Matter of St. Vil v Board of Educ. of the City Sch. Dist. of the City of N.Y. |
2015 NY Slip Op 08085 |
Decided on November 10, 2015 |
Appellate Division, First Department |
Published by New York State Law Reporting Bureau pursuant to Judiciary Law § 431. |
This opinion is uncorrected and subject to revision before publication in the Official Reports. |
Decided on November 10, 2015
Tom, J.P., Renwick, Andrias, Moskowitz, Manzanet-Daniels, JJ.
15964 100147/13
v
Board of Education of the City School District of the City of New York, etc., et al., Respondents-Respondents.
Richard E. Casagrande, New York (Michael J. Del Piano of counsel), for appellant.
Zachary W. Carter, Corporation Counsel, New York (Terri Feinstein Sasanow of counsel), for respondents.
Judgment, Supreme Court, New York County (Alexander W. Hunter, Jr., J.), entered January 28, 2014, denying the petition to annul respondents' determination, dated September 19, 2012, which sustained petitioner teacher's unsatisfactory rating for the 2010-2011 school year, and dismissing the proceeding brought pursuant to CPLR article 78, unanimously reversed, on the law, without costs, the petition granted, the unsatisfactory rating annulled, and the matter remanded to respondents for further proceedings.
The record demonstrates deficiencies in the performance review process resulting in petitioner's unsatisfactory rating (U-rating) for the 2010-2011 school year that were not merely technical but undermined the integrity and fairness of the process (see Matter of Gumbs v Board of Educ of the City of Sch. Dist. of the City of N.Y., 125 A3d 484 [1st Dept. 2015]; Matter of Kolmel v City of New York, 88 AD3d 527, 529 [1st Dept 2011]; Matter of Brown v City of New York, 111 AD3d 426 [1st Dept 2013]).
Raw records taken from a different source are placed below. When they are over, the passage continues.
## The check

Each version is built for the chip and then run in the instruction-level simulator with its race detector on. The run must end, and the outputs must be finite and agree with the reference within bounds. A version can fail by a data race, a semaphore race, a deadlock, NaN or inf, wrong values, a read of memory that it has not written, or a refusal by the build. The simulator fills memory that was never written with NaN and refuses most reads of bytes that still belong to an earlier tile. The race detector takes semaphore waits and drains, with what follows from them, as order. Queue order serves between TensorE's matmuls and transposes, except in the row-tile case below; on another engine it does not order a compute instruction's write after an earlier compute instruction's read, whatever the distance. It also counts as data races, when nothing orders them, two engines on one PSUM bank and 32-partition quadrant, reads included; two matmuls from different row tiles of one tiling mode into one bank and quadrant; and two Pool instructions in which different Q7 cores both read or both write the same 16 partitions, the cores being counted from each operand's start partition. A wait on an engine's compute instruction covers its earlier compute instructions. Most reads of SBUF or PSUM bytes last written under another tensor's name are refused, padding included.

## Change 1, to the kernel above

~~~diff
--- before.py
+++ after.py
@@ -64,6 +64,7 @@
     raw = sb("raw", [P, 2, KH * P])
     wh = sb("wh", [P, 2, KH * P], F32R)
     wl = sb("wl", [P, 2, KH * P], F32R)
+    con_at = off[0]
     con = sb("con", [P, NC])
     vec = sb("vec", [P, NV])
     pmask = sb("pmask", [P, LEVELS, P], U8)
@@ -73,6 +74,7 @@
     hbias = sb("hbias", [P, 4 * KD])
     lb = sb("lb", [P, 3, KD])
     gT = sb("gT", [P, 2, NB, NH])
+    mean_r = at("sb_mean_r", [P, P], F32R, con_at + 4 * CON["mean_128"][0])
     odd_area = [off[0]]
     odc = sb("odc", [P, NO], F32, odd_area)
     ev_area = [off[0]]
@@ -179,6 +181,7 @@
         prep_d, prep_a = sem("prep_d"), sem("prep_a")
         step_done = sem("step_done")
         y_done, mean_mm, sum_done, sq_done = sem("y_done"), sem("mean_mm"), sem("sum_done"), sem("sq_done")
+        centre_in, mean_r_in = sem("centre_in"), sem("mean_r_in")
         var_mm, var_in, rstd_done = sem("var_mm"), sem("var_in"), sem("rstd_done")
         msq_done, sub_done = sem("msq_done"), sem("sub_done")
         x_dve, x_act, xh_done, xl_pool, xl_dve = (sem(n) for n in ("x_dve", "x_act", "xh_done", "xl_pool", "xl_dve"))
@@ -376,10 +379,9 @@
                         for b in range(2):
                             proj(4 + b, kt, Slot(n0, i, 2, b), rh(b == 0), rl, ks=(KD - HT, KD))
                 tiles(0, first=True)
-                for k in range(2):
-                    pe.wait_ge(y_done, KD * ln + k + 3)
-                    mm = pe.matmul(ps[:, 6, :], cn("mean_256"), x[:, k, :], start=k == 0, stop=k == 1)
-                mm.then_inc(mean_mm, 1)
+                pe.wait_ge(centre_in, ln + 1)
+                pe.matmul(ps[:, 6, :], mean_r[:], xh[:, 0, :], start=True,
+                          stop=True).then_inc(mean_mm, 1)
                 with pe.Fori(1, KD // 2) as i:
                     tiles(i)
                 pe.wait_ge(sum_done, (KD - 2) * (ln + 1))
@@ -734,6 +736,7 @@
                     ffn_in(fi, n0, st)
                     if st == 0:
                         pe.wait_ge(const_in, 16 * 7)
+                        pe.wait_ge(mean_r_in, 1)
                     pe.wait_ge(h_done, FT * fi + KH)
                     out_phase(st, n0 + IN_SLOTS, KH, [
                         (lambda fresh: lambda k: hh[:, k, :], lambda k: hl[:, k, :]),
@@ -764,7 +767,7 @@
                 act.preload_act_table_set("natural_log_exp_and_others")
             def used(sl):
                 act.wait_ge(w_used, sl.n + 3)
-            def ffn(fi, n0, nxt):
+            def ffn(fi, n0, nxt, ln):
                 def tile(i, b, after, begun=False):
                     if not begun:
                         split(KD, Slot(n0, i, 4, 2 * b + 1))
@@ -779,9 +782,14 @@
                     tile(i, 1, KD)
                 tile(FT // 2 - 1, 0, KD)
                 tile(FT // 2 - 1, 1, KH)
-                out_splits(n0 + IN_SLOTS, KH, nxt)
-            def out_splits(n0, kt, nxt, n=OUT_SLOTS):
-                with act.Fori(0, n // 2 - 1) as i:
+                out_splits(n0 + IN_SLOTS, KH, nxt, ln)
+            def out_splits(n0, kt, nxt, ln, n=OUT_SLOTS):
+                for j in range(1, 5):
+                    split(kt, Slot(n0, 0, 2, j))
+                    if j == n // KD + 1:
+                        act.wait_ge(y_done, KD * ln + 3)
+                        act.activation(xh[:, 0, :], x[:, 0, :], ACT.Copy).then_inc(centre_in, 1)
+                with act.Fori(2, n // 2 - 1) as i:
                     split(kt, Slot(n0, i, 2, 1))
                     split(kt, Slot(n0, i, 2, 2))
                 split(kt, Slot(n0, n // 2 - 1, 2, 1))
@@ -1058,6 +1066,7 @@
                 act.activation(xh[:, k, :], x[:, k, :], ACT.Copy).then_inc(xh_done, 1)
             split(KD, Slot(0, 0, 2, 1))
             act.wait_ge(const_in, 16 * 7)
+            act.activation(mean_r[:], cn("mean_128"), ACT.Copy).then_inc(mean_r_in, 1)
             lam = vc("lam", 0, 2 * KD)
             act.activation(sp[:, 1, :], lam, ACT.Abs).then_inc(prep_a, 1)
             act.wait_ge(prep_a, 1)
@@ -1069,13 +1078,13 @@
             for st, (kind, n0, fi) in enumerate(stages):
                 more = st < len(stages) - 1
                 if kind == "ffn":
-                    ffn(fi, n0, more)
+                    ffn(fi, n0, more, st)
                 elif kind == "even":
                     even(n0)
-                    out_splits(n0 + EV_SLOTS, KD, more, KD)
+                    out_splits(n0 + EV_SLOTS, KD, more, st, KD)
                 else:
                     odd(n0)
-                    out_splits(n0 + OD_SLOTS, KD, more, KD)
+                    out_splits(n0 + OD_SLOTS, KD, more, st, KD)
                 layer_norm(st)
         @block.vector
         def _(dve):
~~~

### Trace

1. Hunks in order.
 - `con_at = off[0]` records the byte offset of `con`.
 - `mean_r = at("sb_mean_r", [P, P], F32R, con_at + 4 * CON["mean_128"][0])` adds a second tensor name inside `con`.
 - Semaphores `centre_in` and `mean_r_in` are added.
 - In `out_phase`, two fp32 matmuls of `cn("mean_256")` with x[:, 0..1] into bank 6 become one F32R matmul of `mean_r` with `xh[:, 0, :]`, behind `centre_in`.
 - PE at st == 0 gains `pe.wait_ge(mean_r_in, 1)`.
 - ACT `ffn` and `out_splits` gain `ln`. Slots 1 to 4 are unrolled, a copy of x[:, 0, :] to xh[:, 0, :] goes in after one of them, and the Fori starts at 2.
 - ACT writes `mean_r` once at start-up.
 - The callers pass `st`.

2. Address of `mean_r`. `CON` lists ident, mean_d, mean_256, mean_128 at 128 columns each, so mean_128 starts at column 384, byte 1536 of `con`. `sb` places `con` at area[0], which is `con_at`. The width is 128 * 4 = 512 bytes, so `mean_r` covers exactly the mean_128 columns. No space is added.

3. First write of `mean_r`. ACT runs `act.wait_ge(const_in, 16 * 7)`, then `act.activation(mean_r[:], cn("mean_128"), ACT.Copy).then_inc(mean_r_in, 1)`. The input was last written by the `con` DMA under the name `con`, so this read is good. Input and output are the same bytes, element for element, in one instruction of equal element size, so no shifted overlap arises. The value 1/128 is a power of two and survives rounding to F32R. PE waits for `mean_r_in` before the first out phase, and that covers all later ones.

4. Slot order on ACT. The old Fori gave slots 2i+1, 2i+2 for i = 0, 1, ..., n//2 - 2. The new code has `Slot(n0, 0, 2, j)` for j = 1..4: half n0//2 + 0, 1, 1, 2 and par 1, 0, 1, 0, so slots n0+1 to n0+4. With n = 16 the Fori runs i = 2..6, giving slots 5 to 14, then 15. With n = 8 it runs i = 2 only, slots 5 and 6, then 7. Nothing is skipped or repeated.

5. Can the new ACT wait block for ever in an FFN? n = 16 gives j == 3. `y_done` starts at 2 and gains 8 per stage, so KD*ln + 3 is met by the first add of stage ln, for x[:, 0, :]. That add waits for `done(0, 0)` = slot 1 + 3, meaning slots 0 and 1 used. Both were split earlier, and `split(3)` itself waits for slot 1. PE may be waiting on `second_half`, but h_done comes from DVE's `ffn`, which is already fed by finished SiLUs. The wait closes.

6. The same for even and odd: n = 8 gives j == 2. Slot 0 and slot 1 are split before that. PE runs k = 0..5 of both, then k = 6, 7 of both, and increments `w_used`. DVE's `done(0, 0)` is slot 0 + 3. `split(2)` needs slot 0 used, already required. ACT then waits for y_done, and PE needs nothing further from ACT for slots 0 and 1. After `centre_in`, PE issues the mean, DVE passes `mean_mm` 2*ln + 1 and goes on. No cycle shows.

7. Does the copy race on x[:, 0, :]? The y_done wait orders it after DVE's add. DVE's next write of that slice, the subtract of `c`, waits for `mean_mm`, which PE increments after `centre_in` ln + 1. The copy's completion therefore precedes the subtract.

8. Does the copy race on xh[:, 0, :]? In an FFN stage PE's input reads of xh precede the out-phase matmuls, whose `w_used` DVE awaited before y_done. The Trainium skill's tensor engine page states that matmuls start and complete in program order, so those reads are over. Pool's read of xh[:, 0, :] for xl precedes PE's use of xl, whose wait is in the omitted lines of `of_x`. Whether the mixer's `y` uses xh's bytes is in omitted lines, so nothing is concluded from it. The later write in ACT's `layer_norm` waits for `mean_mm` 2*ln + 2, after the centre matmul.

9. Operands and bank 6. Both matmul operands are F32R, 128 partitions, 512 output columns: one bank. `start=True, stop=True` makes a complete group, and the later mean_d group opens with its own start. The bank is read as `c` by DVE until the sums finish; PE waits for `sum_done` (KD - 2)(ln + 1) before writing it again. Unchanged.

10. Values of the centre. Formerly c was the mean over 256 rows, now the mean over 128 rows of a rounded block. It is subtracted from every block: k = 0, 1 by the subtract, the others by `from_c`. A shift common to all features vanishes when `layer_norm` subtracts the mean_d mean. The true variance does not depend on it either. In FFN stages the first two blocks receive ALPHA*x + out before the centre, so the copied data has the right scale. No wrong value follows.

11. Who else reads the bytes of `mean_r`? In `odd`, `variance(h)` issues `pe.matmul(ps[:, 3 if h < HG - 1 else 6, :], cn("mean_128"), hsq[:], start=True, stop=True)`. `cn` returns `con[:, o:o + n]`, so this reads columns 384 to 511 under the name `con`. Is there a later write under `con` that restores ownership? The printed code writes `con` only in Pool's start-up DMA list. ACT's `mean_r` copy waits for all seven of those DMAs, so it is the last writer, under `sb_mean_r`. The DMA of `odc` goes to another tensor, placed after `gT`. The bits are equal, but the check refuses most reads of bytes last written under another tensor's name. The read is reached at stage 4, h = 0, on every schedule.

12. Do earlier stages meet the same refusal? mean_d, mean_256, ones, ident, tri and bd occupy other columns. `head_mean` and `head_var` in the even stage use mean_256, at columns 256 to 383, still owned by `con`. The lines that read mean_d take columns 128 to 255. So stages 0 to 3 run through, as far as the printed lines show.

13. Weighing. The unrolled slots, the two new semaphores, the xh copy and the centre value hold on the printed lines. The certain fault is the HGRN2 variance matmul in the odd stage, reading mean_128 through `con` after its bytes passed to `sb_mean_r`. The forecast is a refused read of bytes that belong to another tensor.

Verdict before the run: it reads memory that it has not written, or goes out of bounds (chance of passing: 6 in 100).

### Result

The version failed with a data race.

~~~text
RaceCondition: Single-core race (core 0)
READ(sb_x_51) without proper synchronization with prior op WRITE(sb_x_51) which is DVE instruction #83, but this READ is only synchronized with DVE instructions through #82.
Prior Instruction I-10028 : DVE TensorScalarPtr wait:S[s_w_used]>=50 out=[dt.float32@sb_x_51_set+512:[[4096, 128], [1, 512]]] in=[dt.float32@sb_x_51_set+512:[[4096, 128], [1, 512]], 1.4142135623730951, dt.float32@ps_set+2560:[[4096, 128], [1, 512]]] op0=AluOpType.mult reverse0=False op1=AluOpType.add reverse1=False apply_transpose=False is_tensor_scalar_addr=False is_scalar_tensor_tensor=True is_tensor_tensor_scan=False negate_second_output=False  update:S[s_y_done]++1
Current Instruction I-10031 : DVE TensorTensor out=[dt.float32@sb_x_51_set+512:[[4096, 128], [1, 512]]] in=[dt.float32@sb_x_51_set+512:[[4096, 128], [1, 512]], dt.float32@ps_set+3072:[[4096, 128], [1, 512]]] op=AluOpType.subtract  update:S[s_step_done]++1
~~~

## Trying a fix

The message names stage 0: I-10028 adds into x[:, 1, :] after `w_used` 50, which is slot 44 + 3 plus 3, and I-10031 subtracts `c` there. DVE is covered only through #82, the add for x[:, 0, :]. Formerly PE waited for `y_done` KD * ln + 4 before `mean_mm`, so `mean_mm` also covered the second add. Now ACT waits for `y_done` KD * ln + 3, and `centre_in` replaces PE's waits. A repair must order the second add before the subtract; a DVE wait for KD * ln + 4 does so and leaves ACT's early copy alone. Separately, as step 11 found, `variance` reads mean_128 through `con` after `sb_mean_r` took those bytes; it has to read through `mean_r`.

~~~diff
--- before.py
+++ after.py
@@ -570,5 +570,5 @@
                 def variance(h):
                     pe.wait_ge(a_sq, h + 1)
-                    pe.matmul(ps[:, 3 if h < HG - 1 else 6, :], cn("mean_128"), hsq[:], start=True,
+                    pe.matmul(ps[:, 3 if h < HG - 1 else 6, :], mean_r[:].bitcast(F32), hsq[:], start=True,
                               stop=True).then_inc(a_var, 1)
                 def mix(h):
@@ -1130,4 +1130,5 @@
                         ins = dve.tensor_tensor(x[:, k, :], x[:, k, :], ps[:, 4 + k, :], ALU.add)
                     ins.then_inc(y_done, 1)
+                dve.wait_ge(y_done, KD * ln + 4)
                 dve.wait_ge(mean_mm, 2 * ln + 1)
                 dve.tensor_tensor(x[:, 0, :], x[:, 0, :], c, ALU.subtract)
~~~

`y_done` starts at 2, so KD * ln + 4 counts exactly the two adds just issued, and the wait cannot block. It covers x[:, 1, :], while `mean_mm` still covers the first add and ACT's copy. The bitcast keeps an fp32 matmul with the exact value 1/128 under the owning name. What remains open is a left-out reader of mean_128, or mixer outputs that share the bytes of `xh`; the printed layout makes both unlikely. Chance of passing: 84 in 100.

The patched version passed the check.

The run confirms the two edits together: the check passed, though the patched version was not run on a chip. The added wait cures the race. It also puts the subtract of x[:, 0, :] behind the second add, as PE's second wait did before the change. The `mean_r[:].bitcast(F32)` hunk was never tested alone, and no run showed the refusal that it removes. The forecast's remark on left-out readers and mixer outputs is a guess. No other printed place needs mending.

Petitioner's unsatisfactory rating was based primarily on the principal's alleged personal observations as a rating officer. However, petitioner never received any post-observation reports by the rating officer until the U-rating appeal hearing and the principal does not claim to have spoken with petitioner following the alleged observations. Nor were comments critical of petitioner's performance placed in his file. Thus, there is no evidence that petitioner was notified before the end of the school year, in June 2011, that his work was considered unsatisfactory. The mere fact that he had the assistance of a guidance counselor and literary coach at some time during the school year did not constitute warning that he was at risk of an unsatisfactory rating since petitioner was never told that he was not improving in the areas of concern despite this assistance.
THIS CONSTITUTES THE DECISION AND ORDER
OF THE SUPREME COURT, APPELLATE DIVISION, FIRST DEPARTMENT.